**Problem description**
Which of the lines below contain the string "becomes"? Copy each one.

------------------------------

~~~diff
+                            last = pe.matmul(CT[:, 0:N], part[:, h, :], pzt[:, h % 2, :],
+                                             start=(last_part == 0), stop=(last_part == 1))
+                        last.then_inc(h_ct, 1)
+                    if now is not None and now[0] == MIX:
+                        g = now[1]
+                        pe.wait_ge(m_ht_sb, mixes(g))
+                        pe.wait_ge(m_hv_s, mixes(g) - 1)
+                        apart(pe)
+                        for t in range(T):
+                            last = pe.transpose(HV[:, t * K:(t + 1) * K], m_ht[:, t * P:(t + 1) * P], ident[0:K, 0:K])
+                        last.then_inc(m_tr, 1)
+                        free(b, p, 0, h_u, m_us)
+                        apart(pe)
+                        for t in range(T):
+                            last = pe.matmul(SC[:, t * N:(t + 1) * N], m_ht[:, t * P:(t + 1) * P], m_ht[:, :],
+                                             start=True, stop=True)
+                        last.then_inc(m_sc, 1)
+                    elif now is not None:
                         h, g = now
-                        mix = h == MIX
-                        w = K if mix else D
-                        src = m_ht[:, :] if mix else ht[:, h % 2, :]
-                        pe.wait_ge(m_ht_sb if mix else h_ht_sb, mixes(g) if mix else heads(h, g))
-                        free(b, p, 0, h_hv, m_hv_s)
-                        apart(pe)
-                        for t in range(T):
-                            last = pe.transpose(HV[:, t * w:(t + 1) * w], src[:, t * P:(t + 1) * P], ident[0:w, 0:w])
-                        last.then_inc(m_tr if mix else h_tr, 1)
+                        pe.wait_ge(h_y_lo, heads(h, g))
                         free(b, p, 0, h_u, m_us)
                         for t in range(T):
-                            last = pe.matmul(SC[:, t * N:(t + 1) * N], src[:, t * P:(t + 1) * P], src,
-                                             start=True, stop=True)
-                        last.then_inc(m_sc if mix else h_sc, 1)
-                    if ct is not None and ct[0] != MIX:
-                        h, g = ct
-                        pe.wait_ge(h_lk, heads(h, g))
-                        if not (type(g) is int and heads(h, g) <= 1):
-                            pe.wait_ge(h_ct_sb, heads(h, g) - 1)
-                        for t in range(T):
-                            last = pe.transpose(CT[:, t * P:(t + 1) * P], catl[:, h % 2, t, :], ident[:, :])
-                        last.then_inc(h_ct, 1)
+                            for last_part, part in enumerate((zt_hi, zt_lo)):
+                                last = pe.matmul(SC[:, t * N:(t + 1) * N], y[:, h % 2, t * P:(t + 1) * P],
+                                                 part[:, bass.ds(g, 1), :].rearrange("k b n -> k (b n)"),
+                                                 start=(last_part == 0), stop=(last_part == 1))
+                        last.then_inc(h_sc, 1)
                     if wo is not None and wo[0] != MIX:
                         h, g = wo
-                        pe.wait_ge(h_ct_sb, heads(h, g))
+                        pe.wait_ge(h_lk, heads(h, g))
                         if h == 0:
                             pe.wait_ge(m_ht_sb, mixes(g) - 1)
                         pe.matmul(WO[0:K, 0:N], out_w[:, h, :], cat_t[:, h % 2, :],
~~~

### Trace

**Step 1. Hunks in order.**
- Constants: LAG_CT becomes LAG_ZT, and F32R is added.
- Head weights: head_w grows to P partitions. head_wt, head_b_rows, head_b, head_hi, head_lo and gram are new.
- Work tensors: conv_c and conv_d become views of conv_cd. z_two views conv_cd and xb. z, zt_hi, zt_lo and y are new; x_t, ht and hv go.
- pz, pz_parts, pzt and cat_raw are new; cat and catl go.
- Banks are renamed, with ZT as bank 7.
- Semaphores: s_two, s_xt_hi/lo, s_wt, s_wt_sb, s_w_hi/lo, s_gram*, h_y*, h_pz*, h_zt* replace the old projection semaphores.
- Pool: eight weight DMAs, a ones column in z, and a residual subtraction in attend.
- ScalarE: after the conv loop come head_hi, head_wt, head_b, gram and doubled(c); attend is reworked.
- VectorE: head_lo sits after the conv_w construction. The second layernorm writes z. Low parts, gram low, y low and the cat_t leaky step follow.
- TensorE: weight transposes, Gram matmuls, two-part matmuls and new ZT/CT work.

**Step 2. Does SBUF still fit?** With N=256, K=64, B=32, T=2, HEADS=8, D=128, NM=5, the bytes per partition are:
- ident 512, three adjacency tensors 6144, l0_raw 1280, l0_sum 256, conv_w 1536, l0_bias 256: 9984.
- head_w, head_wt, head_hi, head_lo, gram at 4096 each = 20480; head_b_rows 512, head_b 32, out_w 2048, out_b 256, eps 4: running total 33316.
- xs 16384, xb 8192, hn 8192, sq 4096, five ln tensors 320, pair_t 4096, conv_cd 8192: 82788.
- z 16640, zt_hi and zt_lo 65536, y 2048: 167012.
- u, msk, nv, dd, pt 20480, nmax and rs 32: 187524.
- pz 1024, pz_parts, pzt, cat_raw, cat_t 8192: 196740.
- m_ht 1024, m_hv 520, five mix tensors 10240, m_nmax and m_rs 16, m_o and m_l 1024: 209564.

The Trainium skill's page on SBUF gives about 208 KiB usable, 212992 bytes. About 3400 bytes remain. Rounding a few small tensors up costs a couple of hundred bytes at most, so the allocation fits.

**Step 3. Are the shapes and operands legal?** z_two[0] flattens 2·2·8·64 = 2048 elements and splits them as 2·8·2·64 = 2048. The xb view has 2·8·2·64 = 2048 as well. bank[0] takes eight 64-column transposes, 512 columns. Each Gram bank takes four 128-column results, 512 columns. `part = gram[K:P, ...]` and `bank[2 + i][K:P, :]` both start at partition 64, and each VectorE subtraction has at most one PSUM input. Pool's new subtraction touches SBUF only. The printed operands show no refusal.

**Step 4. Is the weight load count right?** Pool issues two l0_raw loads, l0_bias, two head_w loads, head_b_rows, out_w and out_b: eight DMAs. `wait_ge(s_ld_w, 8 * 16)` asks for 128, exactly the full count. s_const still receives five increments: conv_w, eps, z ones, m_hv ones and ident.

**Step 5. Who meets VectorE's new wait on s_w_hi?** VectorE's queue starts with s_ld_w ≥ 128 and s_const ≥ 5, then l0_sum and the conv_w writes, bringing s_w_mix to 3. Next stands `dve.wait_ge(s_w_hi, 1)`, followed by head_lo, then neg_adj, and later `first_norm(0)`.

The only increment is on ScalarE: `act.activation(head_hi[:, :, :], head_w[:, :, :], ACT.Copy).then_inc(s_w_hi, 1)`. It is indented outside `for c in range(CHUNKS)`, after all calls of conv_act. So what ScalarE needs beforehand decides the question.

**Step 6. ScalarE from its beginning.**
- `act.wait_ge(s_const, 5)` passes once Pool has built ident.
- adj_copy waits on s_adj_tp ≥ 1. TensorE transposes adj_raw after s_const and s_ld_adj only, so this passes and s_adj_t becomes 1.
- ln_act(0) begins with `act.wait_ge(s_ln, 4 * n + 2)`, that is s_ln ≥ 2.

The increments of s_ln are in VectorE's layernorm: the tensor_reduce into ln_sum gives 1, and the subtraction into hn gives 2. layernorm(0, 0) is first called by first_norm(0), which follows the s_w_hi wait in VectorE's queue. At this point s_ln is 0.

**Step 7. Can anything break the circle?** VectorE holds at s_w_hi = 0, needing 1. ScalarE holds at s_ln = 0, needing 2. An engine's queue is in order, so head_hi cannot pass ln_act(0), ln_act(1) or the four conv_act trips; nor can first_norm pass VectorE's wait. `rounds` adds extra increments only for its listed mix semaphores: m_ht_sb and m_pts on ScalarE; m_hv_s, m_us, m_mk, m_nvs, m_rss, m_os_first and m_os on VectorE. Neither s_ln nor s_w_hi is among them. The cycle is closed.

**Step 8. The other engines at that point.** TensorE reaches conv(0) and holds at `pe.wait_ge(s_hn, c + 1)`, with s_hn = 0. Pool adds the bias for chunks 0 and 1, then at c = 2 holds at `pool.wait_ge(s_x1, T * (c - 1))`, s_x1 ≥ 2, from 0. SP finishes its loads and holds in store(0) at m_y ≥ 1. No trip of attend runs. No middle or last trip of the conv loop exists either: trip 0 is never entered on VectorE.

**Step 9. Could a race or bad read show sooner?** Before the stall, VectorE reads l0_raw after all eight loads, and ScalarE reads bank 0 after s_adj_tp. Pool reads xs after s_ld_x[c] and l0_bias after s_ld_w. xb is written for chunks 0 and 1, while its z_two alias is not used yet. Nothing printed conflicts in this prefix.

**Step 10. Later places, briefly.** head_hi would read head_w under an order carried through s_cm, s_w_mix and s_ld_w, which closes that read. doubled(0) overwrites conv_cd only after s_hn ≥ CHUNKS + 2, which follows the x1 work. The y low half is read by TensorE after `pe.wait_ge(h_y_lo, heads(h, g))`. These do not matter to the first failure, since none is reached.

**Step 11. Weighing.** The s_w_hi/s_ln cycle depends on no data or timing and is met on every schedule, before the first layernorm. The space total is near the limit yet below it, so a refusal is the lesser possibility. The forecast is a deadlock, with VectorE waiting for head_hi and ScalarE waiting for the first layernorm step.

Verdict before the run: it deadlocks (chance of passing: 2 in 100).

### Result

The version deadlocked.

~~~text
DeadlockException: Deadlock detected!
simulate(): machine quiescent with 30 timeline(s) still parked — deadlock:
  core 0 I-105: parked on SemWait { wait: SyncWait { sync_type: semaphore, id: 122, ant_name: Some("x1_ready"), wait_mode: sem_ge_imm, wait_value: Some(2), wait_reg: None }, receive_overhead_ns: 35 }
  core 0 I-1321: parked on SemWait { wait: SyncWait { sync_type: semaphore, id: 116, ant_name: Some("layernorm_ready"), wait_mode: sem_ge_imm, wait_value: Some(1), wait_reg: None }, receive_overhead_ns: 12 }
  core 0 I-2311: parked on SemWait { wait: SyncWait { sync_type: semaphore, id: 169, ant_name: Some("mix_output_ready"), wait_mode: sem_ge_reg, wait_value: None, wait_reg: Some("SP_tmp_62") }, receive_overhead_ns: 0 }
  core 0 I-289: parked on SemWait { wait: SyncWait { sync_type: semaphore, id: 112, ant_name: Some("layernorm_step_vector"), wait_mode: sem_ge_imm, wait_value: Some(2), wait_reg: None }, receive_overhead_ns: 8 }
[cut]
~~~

------------------------------

**Result for this task**
- Constants: LAG_CT becomes LAG_ZT, and F32R is added.
- adj_copy waits on s_adj_tp ≥ 1. TensorE transposes adj_raw after s_const and s_ld_adj only, so this passes and s_adj_t becomes 1.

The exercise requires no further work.